Filter the listing and keep only the lines with the word "maskb".

»»

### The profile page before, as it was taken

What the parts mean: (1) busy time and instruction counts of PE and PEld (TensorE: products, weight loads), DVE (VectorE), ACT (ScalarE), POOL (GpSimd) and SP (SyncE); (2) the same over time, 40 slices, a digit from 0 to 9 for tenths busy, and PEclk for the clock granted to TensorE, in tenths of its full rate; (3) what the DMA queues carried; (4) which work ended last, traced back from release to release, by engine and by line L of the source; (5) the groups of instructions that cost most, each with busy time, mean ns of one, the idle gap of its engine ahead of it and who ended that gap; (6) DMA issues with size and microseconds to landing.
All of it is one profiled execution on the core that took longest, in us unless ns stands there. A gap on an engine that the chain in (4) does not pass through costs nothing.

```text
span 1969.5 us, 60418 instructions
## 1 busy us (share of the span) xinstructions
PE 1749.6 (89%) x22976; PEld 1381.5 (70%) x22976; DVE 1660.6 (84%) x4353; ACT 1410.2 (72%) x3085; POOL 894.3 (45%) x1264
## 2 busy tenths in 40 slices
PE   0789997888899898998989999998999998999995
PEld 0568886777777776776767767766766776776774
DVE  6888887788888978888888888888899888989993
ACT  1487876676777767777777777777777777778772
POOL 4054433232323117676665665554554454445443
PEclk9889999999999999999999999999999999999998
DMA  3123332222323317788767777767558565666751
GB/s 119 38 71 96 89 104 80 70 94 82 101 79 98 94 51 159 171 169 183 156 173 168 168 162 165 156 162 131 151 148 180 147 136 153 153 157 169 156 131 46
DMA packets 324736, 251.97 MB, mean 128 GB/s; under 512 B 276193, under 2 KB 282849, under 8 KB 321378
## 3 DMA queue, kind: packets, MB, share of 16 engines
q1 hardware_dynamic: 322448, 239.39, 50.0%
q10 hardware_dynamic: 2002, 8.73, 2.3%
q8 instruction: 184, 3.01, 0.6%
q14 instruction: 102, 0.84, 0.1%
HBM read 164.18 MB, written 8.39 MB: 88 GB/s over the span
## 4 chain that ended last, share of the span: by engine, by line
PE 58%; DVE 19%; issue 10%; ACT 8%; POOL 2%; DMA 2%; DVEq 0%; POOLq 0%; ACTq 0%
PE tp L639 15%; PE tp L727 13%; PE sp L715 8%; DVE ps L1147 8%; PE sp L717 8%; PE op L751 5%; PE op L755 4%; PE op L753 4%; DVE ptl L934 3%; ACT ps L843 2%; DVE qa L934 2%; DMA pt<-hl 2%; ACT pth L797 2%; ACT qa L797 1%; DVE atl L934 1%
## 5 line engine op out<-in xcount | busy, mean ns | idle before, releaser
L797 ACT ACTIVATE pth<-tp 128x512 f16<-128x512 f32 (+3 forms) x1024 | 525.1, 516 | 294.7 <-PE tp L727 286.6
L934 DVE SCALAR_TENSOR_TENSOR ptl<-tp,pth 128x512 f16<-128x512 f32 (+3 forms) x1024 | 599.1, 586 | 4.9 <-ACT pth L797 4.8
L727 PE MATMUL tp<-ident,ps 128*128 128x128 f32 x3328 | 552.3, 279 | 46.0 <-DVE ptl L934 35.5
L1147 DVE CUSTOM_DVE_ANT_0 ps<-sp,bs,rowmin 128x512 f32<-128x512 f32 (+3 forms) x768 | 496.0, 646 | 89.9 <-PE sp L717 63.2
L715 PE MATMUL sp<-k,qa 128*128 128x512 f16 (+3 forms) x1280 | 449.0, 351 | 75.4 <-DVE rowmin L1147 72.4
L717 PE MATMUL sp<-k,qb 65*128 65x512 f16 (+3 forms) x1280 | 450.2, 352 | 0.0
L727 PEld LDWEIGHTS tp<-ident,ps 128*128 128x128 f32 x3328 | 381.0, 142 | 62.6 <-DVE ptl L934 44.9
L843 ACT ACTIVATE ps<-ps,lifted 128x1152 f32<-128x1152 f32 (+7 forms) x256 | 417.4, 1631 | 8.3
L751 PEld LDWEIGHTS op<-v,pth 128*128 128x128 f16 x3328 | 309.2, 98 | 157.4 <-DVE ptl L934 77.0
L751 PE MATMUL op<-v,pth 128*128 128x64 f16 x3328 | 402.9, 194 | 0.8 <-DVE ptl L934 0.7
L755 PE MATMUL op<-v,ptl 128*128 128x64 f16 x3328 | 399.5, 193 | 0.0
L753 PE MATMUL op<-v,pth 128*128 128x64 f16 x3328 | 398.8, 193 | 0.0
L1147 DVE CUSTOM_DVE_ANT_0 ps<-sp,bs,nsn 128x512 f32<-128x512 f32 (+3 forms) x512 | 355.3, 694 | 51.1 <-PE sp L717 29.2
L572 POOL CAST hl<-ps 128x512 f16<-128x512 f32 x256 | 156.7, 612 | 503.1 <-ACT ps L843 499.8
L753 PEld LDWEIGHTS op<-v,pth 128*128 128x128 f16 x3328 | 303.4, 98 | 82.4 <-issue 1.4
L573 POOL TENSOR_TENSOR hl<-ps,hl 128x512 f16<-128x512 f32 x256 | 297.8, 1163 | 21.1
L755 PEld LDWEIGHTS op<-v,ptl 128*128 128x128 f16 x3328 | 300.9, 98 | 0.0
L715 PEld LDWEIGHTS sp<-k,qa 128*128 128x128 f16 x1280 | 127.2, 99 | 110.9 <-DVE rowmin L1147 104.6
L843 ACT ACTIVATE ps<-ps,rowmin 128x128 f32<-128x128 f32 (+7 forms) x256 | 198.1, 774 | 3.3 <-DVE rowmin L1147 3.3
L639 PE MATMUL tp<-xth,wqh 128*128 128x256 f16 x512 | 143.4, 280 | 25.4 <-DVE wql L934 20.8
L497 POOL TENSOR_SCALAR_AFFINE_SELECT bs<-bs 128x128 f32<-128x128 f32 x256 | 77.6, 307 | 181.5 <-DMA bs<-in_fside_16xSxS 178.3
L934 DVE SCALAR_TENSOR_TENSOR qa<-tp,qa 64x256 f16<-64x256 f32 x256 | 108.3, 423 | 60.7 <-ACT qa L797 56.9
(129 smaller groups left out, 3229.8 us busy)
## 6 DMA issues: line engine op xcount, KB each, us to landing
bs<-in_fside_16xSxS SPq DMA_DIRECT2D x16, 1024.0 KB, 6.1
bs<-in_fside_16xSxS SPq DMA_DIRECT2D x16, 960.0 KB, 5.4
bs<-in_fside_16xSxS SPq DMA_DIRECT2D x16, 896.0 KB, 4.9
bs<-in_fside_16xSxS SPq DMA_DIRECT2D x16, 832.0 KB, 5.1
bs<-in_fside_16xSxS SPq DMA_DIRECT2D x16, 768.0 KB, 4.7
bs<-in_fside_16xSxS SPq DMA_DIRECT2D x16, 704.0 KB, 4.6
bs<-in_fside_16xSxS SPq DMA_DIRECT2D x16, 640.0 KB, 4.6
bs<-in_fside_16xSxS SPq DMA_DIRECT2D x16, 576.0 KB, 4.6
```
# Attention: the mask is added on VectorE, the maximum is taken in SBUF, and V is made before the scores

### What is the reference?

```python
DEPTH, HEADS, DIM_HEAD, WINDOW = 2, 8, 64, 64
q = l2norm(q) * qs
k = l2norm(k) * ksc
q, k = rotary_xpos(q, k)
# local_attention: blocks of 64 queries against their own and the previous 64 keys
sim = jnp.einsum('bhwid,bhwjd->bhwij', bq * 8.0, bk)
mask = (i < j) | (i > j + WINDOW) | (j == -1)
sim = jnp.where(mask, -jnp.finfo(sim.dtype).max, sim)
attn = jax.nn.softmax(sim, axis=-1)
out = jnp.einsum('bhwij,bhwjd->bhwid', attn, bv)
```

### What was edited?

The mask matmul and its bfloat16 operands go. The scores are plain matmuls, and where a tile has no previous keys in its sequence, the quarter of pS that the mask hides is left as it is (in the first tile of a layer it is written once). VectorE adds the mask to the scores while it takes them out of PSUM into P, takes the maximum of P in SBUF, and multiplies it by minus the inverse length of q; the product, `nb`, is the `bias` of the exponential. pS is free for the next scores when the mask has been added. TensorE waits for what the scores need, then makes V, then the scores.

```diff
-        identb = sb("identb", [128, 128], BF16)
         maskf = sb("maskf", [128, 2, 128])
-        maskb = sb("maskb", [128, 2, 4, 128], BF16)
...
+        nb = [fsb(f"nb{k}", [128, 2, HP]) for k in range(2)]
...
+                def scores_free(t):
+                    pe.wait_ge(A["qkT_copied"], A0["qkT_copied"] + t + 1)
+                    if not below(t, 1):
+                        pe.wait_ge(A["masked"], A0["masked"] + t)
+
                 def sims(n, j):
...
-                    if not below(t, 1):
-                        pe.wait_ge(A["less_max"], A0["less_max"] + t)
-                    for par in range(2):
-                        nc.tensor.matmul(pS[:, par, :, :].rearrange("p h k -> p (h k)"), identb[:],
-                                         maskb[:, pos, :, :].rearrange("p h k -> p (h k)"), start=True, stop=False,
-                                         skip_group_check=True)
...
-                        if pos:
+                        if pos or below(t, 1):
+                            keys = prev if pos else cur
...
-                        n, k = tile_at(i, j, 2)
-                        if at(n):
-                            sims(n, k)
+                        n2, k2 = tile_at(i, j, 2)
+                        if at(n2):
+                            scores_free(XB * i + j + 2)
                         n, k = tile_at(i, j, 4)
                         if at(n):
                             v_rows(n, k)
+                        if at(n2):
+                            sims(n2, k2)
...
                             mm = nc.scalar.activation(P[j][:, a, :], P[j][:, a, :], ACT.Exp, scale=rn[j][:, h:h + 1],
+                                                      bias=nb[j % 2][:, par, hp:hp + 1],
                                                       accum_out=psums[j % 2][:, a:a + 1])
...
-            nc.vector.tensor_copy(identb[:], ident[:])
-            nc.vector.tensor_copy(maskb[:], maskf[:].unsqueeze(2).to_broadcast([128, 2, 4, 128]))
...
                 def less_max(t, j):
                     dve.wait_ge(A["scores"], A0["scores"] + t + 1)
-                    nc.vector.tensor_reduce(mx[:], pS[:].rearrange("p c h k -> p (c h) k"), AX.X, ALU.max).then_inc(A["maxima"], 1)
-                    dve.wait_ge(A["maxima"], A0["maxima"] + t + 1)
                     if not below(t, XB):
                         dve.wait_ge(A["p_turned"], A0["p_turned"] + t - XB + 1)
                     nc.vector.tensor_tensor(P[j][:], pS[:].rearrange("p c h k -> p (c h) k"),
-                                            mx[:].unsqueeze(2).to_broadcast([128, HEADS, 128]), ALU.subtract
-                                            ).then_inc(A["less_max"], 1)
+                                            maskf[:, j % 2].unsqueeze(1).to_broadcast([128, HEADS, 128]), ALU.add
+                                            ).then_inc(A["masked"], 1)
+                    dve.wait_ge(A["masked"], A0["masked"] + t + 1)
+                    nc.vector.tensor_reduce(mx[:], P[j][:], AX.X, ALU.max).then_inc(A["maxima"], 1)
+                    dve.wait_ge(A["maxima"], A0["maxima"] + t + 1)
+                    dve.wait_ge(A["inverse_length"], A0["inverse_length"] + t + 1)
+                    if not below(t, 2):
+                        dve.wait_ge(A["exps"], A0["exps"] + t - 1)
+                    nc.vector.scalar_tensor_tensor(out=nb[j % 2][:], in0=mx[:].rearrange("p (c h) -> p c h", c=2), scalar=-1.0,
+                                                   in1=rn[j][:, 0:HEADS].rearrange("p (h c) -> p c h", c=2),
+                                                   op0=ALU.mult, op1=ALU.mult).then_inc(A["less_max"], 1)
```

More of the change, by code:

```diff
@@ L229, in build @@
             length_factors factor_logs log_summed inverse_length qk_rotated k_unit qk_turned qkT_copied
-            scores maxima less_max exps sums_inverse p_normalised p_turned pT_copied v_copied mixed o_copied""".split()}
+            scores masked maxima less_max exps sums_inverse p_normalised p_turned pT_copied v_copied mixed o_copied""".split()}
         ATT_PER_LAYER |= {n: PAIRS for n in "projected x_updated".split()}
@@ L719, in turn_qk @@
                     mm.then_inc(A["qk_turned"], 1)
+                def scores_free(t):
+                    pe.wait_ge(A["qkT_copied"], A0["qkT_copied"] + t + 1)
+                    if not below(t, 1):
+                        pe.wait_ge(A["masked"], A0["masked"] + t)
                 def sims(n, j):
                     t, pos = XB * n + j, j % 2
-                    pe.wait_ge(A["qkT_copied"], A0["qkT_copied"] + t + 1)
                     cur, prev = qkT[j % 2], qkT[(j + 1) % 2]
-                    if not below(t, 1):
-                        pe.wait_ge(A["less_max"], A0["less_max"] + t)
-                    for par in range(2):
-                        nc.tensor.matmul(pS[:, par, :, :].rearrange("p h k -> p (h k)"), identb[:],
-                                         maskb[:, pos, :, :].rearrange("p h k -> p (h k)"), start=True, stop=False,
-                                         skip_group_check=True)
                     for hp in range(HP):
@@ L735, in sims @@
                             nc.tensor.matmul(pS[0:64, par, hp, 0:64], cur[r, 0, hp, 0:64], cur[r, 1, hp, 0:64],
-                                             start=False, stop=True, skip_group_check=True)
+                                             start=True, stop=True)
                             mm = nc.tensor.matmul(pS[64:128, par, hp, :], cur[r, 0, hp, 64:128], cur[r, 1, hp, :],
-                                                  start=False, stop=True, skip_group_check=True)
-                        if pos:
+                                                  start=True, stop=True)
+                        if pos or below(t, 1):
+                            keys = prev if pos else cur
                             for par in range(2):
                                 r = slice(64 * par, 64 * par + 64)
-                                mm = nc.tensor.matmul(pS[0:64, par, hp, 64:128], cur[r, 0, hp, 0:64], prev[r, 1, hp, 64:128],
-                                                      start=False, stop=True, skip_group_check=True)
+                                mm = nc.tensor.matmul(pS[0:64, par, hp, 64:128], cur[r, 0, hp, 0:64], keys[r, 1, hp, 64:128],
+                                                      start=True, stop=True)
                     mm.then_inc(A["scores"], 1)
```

««

**Exercise result**
-        maskb = sb("maskb", [128, 2, 4, 128], BF16)
-                                         maskb[:, pos, :, :].rearrange("p h k -> p (h k)"), start=True, stop=False,
-            nc.vector.tensor_copy(maskb[:], maskf[:].unsqueeze(2).to_broadcast([128, 2, 4, 128]))
-                                         maskb[:, pos, :, :].rearrange("p h k -> p (h k)"), start=True, stop=False,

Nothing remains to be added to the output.